DON CLIMACO 1 (1) bbCiertamente la efectividad de la estructura vial de una zona determinada está dada cuando bajo cualquier circunstancia, lluvia o sequía, frio o calor, ésta se mantiene inamovible, conservando la circulación entre las ciudades y zonas que comunica y nunca se ve sometida a los vaivenes del medio ambiente. Desafortunadamente eso no es lo que sucede en nuestro querido departamento de Santander, en donde ante la presencia de la más mínima lluvia, quedamos aislados con casi todo el país.

Por estos días de invierno ya la vía a Barrancabermeja ha colapsado y se presentan problemas en el tramo para ir al municipio de Málaga Pero posiblemente muy pronto estará en dificultades la comunicación de Bucaramanga con Cúcuta y con la Costa Atlántica, y mientras nos hablan de un futuro en materia de comunicación que envidiaran las sociedades más adelantadas del planeta, nuestro presente es bien triste en materia de carreteras,  pareciendo que aun viviéramos en la época del feudalismo, cuando las posibilidades de transitabilidad se debía más a las supuestas rogativas mágicas de los curas frente al cielo, que a consideraciones de ingeniera  y prevención estructural en materia de suelos.

Digamos, acudiendo a una reflexión muy budista, que nuestra presente obedece a los descuidos e irresponsabilidades de nuestro pasado, y que nuestro futuro dependerá de lo muy importante que hoy estamos haciendo en materia de tramos y vías modernas puestas a contratar entre el gobierno nacional y el departamental.
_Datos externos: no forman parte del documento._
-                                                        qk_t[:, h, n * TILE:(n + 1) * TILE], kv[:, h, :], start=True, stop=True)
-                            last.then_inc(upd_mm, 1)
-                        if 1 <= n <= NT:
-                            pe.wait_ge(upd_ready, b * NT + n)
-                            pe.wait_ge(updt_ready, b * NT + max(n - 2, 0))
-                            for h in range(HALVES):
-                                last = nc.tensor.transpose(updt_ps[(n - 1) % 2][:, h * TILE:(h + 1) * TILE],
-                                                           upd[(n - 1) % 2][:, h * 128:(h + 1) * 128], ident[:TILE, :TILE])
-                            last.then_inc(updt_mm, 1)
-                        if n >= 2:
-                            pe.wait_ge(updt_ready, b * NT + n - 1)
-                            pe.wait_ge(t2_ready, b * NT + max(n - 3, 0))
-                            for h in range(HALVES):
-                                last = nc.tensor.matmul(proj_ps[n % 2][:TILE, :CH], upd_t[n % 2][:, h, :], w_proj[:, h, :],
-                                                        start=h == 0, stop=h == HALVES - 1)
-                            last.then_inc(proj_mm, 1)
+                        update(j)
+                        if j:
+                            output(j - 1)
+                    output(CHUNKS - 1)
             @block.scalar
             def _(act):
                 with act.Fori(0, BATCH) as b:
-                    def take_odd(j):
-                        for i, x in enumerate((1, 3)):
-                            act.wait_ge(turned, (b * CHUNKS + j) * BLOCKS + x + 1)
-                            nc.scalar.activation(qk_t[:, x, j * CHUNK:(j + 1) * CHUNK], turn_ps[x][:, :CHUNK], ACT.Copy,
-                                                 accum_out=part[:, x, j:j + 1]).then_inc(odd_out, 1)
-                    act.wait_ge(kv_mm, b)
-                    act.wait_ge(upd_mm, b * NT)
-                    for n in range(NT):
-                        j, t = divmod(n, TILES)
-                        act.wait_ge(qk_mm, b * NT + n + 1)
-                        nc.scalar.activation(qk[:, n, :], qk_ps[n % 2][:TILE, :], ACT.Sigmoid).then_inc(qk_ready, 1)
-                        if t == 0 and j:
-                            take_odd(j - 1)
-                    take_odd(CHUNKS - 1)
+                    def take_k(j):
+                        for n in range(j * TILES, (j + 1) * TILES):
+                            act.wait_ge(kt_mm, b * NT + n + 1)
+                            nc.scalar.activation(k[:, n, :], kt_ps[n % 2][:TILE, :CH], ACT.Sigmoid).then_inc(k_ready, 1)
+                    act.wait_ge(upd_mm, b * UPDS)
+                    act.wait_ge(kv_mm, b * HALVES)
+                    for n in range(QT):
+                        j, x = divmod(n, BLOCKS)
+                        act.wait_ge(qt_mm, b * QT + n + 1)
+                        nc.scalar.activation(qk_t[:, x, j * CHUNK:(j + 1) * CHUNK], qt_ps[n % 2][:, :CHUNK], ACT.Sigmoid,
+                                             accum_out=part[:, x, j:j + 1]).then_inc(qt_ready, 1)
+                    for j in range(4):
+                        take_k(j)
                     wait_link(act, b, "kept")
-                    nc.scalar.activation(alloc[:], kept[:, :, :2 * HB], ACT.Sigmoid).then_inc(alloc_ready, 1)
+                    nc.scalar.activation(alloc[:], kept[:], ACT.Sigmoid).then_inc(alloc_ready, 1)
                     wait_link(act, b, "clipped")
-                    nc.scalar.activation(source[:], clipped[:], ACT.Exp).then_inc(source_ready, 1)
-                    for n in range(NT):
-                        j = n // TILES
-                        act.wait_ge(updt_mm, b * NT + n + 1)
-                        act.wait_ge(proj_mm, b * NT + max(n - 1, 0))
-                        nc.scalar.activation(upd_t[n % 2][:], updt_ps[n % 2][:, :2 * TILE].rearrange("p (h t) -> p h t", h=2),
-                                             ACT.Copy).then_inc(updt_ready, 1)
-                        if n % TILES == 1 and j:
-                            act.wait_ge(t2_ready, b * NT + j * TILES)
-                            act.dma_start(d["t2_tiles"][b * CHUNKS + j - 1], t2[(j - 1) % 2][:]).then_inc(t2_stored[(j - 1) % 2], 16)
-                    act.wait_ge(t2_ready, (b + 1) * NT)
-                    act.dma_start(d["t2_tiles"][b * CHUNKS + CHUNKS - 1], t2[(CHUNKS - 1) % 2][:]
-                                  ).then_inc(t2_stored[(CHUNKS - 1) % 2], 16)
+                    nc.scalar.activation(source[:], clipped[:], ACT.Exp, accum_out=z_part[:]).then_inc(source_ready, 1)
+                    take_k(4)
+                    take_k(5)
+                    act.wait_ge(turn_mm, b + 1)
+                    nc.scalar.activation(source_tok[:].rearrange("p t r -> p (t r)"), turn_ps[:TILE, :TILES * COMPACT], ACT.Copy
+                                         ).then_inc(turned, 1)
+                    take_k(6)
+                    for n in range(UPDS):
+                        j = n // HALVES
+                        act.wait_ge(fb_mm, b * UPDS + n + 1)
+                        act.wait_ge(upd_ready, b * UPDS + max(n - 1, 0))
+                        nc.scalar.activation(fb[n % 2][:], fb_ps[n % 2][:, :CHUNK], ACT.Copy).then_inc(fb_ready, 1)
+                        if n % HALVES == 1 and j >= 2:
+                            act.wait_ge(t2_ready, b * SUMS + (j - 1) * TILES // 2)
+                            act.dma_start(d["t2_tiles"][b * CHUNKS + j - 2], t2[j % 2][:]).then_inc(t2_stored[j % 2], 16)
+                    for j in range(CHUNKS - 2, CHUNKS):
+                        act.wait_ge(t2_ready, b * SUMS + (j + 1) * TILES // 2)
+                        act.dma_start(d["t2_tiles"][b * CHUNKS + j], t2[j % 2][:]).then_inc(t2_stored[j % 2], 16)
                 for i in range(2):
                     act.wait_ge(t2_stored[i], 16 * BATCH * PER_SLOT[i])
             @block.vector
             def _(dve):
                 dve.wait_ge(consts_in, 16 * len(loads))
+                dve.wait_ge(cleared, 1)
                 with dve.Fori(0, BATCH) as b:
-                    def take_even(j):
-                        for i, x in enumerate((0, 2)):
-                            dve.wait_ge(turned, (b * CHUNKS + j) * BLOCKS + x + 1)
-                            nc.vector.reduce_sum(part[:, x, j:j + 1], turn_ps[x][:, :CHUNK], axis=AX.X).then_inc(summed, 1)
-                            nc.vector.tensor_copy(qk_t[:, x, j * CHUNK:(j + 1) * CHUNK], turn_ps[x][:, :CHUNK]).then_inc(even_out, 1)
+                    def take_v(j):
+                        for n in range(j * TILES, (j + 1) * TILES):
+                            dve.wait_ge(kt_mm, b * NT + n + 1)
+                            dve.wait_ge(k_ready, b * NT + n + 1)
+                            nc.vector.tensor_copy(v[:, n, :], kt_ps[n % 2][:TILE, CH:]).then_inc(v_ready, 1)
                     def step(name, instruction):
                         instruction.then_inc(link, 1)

Pero mientras tanto, hoy por hoy, lo que priman son los efectos de lo que ayer dejamos de hacer, y en pleno siglo XXI estamos en metería de carreteras y utilización efectiva de ellas como si para nosotros la modernidad nunca hubiera llegado.

Por supuesto los problemas estructurales del diseño urbanístico de nuestros pueblo no se limita solo a las carreteras, ya que igualmente las fuertes lluvias ponen en entredicho la eficiencia de nuestro alcantarillado, en el que tanta plata algunas empresas oficiales han gastado, pero que a la hora de las lluvias no resisten la prueba que la eficacia demandaría. Y entonces la dimensión de las precipitaciones sobrepasan la capacidad de receptividad de canales y alcantarillas, y nuestras calles se llenan de agua corriendo libremente y haciendo daño a ciudadanos y vehículos. ¿No disque son tan eficientes y han merecido muchas condecoraciones en efectividad? Eso señores, es pura ficción.

En cuanto a inundaciones de casas y caída de residencias de las gentes humildes, es fruto de la misma improvisación e irresponsabilidad con la que en el pasado permitimos la construcción de unidades residenciales cuando no se podía hacer en las zonas proyectadas, pero que la urgencia pueril de un par de votos logro la consecución de licencias espurreas que hoy, ante el número de los afectados, vemos lo insensatas que fueron.  Pero qué le vamos a hacer, esa es la realidad de nuestra deslumbrante democracia, en donde gracias a contratos leoninos unos cuantos se llenan de plata y los más pendejos ponen los muertos, los afectados por la destrucción de sus casas y la pérdida total de sus bienes, sin que a la final nada pase. Eso sí, la asociación de ingenieros de nuestro entorno de cuando en cuando se condecoran unos a otros, se llenan los pechos de medallones mal ganados, y nos echan demagógicos discursos diciéndonos que ellos son de una clase superior, deslumbrantes genios sustentadores del urbanismo de una ciudad que, poco a poco, se cae a pedazos. ¿Se le puede pedir algo más y mejor a la vida?